John Singer Sargent and His Muse


Book Description

This sensitive and compelling biography sheds new light on John Singer Sargent’s art through an intimate history of his family. Karen Corsano and Daniel Williman focus especially on his niece and muse, Rose-Marie Ormond, telling her story for the first time. In a score of paintings created between 1906 and 1912, John Singer Sargent documented the idyllic teenage summers of Rose-Marie and his own deepening affection for her serene beauty and good-hearted, candid charm. Rose-Marie married Robert, the only son of André Michel, the foremost art historian of his day, who had known Sargent and reviewed his paintings in the Paris Salons of the 1880s.
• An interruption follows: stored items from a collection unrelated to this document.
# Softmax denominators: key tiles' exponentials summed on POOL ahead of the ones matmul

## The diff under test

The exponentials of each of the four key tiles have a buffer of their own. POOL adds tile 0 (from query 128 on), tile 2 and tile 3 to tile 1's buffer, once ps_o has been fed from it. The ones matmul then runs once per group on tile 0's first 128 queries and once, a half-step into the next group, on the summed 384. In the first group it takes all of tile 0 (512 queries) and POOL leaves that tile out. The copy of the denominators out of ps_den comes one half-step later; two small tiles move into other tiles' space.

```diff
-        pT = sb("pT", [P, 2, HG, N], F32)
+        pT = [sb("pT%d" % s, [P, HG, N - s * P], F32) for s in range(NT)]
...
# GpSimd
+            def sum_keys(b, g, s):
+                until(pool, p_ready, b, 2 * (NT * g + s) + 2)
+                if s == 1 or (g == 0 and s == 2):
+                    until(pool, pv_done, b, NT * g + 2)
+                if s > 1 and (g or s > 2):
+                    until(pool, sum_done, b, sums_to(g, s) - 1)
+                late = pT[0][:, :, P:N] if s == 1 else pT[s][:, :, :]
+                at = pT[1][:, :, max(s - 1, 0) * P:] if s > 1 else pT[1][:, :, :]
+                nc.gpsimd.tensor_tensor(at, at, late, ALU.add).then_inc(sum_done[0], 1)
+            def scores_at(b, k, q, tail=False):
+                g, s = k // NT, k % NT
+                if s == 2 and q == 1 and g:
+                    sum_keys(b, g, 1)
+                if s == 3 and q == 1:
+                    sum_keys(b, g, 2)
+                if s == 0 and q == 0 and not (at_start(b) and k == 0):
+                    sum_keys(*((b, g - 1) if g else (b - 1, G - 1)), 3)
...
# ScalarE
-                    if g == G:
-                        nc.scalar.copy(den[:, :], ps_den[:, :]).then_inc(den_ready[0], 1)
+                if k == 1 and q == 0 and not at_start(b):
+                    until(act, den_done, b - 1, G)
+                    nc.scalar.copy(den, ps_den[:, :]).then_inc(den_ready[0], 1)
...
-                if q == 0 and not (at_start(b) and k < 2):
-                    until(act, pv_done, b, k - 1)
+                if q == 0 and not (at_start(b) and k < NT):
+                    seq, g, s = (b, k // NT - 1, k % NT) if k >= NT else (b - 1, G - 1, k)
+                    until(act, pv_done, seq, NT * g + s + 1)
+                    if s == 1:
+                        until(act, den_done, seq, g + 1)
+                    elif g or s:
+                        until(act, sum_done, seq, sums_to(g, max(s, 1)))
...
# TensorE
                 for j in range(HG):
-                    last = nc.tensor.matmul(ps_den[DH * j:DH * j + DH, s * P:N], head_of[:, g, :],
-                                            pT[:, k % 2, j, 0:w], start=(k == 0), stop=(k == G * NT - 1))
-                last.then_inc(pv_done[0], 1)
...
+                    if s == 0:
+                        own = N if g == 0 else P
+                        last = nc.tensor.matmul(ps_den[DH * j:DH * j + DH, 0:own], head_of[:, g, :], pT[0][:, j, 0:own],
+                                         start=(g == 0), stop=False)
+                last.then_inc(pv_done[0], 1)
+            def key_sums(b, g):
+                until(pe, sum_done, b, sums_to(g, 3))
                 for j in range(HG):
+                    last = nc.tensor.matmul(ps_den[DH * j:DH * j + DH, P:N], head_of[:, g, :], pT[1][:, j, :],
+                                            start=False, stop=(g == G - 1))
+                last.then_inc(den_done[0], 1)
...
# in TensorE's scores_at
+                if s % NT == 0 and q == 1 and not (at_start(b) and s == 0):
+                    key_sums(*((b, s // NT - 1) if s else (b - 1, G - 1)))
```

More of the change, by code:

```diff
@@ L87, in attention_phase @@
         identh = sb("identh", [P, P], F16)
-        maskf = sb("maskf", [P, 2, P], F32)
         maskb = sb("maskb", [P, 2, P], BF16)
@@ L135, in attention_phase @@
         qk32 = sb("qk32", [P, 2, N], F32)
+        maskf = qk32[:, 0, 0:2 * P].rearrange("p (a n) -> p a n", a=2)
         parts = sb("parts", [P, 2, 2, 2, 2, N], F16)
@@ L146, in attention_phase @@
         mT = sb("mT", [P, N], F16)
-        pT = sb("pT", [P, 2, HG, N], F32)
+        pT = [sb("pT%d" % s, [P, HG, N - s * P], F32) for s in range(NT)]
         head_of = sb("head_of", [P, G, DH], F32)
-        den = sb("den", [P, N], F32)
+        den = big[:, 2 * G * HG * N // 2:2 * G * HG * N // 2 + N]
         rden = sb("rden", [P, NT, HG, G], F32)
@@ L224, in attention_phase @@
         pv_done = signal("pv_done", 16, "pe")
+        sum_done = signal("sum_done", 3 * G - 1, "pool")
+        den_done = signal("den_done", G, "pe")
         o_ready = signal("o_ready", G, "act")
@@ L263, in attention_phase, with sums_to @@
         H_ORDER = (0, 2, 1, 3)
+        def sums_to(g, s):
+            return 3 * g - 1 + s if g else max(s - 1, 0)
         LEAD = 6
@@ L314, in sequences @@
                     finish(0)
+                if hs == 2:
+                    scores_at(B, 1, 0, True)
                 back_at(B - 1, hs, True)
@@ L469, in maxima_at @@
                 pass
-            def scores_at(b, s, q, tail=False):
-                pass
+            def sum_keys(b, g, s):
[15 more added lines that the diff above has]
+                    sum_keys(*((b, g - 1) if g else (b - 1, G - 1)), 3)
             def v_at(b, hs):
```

Robert was a promising historian as well, until the Great War claimed him first as an infantry sergeant, then a victim, in 1914. His widow Rose-Marie served as a nurse in a rehabilitation hospital for blinded French soldiers until she too was killed, crushed under a bombed church vault, in 1918. Sargent expressed his grief, as he expressed all his emotions, on canvas: He painted ruined French churches and, in Gassed, blinded soldiers; he made his last murals for the Boston Public Library a cryptic memorial to Rose-Marie and her beloved Robert. Braiding together the lives and families of Rose-Marie, Robert, and John Sargent, the book spans their many worlds—Paris, the Alps, London, the Soissons front, and Boston. Drawing on a rich trove of letters, diaries, and journals, this beautifully illustrated history brings Sargent and his times to vivid life.